= Beginning of Section =

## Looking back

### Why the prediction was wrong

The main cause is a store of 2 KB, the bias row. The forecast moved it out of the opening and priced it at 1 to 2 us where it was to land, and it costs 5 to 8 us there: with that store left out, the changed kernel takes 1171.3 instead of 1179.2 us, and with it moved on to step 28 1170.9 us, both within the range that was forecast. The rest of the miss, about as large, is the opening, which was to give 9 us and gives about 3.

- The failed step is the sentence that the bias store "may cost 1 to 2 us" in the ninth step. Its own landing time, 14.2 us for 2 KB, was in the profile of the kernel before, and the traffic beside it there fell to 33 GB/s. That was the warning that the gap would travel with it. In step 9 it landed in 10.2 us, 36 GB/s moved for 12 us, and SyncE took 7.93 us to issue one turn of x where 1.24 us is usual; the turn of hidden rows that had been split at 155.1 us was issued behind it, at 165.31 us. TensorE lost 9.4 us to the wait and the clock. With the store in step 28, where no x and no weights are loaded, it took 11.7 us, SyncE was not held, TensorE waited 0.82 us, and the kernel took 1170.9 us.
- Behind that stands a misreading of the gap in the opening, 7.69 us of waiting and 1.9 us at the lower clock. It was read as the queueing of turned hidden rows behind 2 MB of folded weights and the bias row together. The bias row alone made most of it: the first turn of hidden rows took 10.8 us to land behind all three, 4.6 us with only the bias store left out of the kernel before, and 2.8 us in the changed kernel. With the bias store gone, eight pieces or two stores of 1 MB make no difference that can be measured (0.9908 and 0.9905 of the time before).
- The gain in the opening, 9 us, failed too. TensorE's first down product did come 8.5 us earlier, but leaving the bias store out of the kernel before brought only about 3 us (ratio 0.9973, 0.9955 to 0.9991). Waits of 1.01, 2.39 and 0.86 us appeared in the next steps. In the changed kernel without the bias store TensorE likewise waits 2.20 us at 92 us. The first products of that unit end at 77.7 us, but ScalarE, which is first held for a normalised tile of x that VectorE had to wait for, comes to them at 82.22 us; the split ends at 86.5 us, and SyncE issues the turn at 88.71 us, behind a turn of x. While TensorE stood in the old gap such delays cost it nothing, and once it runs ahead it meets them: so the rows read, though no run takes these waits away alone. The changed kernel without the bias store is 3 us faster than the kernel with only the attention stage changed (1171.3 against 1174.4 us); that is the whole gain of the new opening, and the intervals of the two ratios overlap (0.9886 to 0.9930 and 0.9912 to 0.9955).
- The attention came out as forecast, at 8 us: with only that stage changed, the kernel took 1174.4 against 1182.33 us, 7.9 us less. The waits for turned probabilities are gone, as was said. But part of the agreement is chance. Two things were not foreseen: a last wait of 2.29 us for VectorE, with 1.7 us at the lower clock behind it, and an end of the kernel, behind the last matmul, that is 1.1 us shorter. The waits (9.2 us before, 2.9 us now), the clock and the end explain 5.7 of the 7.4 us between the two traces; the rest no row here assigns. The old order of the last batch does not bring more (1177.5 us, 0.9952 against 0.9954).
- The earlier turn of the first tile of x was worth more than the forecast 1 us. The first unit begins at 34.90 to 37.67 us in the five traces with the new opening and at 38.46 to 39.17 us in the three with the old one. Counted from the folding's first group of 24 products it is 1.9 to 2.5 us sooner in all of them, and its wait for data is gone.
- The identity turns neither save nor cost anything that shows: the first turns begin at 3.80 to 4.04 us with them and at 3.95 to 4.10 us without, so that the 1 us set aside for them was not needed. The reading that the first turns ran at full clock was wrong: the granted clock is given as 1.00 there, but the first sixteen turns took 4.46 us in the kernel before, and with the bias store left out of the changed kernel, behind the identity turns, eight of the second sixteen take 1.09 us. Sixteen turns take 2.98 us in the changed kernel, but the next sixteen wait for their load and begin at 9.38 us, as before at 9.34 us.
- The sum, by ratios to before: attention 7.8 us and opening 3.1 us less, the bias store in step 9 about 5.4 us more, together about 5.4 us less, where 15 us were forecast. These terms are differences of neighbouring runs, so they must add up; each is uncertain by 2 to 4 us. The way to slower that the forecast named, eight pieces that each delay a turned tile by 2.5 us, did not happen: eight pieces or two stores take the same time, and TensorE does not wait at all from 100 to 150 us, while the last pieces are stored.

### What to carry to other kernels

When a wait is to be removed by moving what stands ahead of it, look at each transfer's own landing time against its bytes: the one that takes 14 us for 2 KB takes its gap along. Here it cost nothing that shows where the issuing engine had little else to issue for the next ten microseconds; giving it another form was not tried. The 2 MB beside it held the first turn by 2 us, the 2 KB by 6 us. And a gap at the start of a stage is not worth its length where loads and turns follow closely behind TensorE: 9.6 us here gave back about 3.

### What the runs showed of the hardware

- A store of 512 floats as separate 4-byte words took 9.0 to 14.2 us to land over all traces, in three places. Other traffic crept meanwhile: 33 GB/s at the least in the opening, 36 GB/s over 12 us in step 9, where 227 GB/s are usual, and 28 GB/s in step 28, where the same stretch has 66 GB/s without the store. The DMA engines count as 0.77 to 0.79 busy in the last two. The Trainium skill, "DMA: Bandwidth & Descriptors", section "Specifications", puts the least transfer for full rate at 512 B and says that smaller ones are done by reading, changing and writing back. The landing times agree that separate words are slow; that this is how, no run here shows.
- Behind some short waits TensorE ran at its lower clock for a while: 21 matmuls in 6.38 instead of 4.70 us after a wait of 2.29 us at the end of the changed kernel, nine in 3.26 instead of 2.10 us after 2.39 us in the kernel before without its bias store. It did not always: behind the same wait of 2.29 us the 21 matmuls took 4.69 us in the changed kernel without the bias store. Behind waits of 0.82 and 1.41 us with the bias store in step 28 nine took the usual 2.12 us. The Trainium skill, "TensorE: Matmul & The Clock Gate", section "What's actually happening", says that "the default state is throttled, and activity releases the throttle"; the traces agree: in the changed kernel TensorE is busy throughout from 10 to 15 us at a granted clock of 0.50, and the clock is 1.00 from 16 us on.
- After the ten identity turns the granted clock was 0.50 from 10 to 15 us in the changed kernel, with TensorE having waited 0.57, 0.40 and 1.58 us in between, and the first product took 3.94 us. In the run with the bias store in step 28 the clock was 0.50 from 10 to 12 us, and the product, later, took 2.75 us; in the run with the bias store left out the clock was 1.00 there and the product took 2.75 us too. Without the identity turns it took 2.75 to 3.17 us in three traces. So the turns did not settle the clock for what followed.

= End of Section =

§ EXERCISE AIM
Word for word, copy out all the data given above.

§ YOUR RESPONSE
## Looking back

### Why the prediction was wrong

The main cause is a store of 2 KB, the bias row. The forecast moved it out of the opening and priced it at 1 to 2 us where it was to land, and it costs 5 to 8 us there: with that store left out, the changed kernel takes 1171.3 instead of 1179.2 us, and with it moved on to step 28 1170.9 us, both within the range that was forecast. The rest of the miss, about as large, is the opening, which was to give 9 us and gives about 3.

- The failed step is the sentence that the bias store "may cost 1 to 2 us" in the ninth step. Its own landing time, 14.2 us for 2 KB, was in the profile of the kernel before, and the traffic beside it there fell to 33 GB/s. That was the warning that the gap would travel with it. In step 9 it landed in 10.2 us, 36 GB/s moved for 12 us, and SyncE took 7.93 us to issue one turn of x where 1.24 us is usual; the turn of hidden rows that had been split at 155.1 us was issued behind it, at 165.31 us. TensorE lost 9.4 us to the wait and the clock. With the store in step 28, where no x and no weights are loaded, it took 11.7 us, SyncE was not held, TensorE waited 0.82 us, and the kernel took 1170.9 us.
- Behind that stands a misreading of the gap in the opening, 7.69 us of waiting and 1.9 us at the lower clock. It was read as the queueing of turned hidden rows behind 2 MB of folded weights and the bias row together. The bias row alone made most of it: the first turn of hidden rows took 10.8 us to land behind all three, 4.6 us with only the bias store left out of the kernel before, and 2.8 us in the changed kernel. With the bias store gone, eight pieces or two stores of 1 MB make no difference that can be measured (0.9908 and 0.9905 of the time before).
- The gain in the opening, 9 us, failed too. TensorE's first down product did come 8.5 us earlier, but leaving the bias store out of the kernel before brought only about 3 us (ratio 0.9973, 0.9955 to 0.9991). Waits of 1.01, 2.39 and 0.86 us appeared in the next steps. In the changed kernel without the bias store TensorE likewise waits 2.20 us at 92 us. The first products of that unit end at 77.7 us, but ScalarE, which is first held for a normalised tile of x that VectorE had to wait for, comes to them at 82.22 us; the split ends at 86.5 us, and SyncE issues the turn at 88.71 us, behind a turn of x. While TensorE stood in the old gap such delays cost it nothing, and once it runs ahead it meets them: so the rows read, though no run takes these waits away alone. The changed kernel without the bias store is 3 us faster than the kernel with only the attention stage changed (1171.3 against 1174.4 us); that is the whole gain of the new opening, and the intervals of the two ratios overlap (0.9886 to 0.9930 and 0.9912 to 0.9955).
- The attention came out as forecast, at 8 us: with only that stage changed, the kernel took 1174.4 against 1182.33 us, 7.9 us less. The waits for turned probabilities are gone, as was said. But part of the agreement is chance. Two things were not foreseen: a last wait of 2.29 us for VectorE, with 1.7 us at the lower clock behind it, and an end of the kernel, behind the last matmul, that is 1.1 us shorter. The waits (9.2 us before, 2.9 us now), the clock and the end explain 5.7 of the 7.4 us between the two traces; the rest no row here assigns. The old order of the last batch does not bring more (1177.5 us, 0.9952 against 0.9954).
- The earlier turn of the first tile of x was worth more than the forecast 1 us. The first unit begins at 34.90 to 37.67 us in the five traces with the new opening and at 38.46 to 39.17 us in the three with the old one. Counted from the folding's first group of 24 products it is 1.9 to 2.5 us sooner in all of them, and its wait for data is gone.
- The identity turns neither save nor cost anything that shows: the first turns begin at 3.80 to 4.04 us with them and at 3.95 to 4.10 us without, so that the 1 us set aside for them was not needed. The reading that the first turns ran at full clock was wrong: the granted clock is given as 1.00 there, but the first sixteen turns took 4.46 us in the kernel before, and with the bias store left out of the changed kernel, behind the identity turns, eight of the second sixteen take 1.09 us. Sixteen turns take 2.98 us in the changed kernel, but the next sixteen wait for their load and begin at 9.38 us, as before at 9.34 us.
- The sum, by ratios to before: attention 7.8 us and opening 3.1 us less, the bias store in step 9 about 5.4 us more, together about 5.4 us less, where 15 us were forecast. These terms are differences of neighbouring runs, so they must add up; each is uncertain by 2 to 4 us. The way to slower that the forecast named, eight pieces that each delay a turned tile by 2.5 us, did not happen: eight pieces or two stores take the same time, and TensorE does not wait at all from 100 to 150 us, while the last pieces are stored.

### What to carry to other kernels

When a wait is to be removed by moving what stands ahead of it, look at each transfer's own landing time against its bytes: the one that takes 14 us for 2 KB takes its gap along. Here it cost nothing that shows where the issuing engine had little else to issue for the next ten microseconds; giving it another form was not tried. The 2 MB beside it held the first turn by 2 us, the 2 KB by 6 us. And a gap at the start of a stage is not worth its length where loads and turns follow closely behind TensorE: 9.6 us here gave back about 3.

### What the runs showed of the hardware

- A store of 512 floats as separate 4-byte words took 9.0 to 14.2 us to land over all traces, in three places. Other traffic crept meanwhile: 33 GB/s at the least in the opening, 36 GB/s over 12 us in step 9, where 227 GB/s are usual, and 28 GB/s in step 28, where the same stretch has 66 GB/s without the store. The DMA engines count as 0.77 to 0.79 busy in the last two. The Trainium skill, "DMA: Bandwidth & Descriptors", section "Specifications", puts the least transfer for full rate at 512 B and says that smaller ones are done by reading, changing and writing back. The landing times agree that separate words are slow; that this is how, no run here shows.
- Behind some short waits TensorE ran at its lower clock for a while: 21 matmuls in 6.38 instead of 4.70 us after a wait of 2.29 us at the end of the changed kernel, nine in 3.26 instead of 2.10 us after 2.39 us in the kernel before without its bias store. It did not always: behind the same wait of 2.29 us the 21 matmuls took 4.69 us in the changed kernel without the bias store. Behind waits of 0.82 and 1.41 us with the bias store in step 28 nine took the usual 2.12 us. The Trainium skill, "TensorE: Matmul & The Clock Gate", section "What's actually happening", says that "the default state is throttled, and activity releases the throttle"; the traces agree: in the changed kernel TensorE is busy throughout from 10 to 15 us at a granted clock of 0.50, and the clock is 1.00 from 16 us on.
- After the ten identity turns the granted clock was 0.50 from 10 to 15 us in the changed kernel, with TensorE having waited 0.57, 0.40 and 1.58 us in between, and the first product took 3.94 us. In the run with the bias store in step 28 the clock was 0.50 from 10 to 12 us, and the product, later, took 2.75 us; in the run with the bias store left out the clock was 1.00 there and the product took 2.75 us too. Without the identity turns it took 2.75 to 3.17 us in three traces. So the turns did not settle the clock for what followed.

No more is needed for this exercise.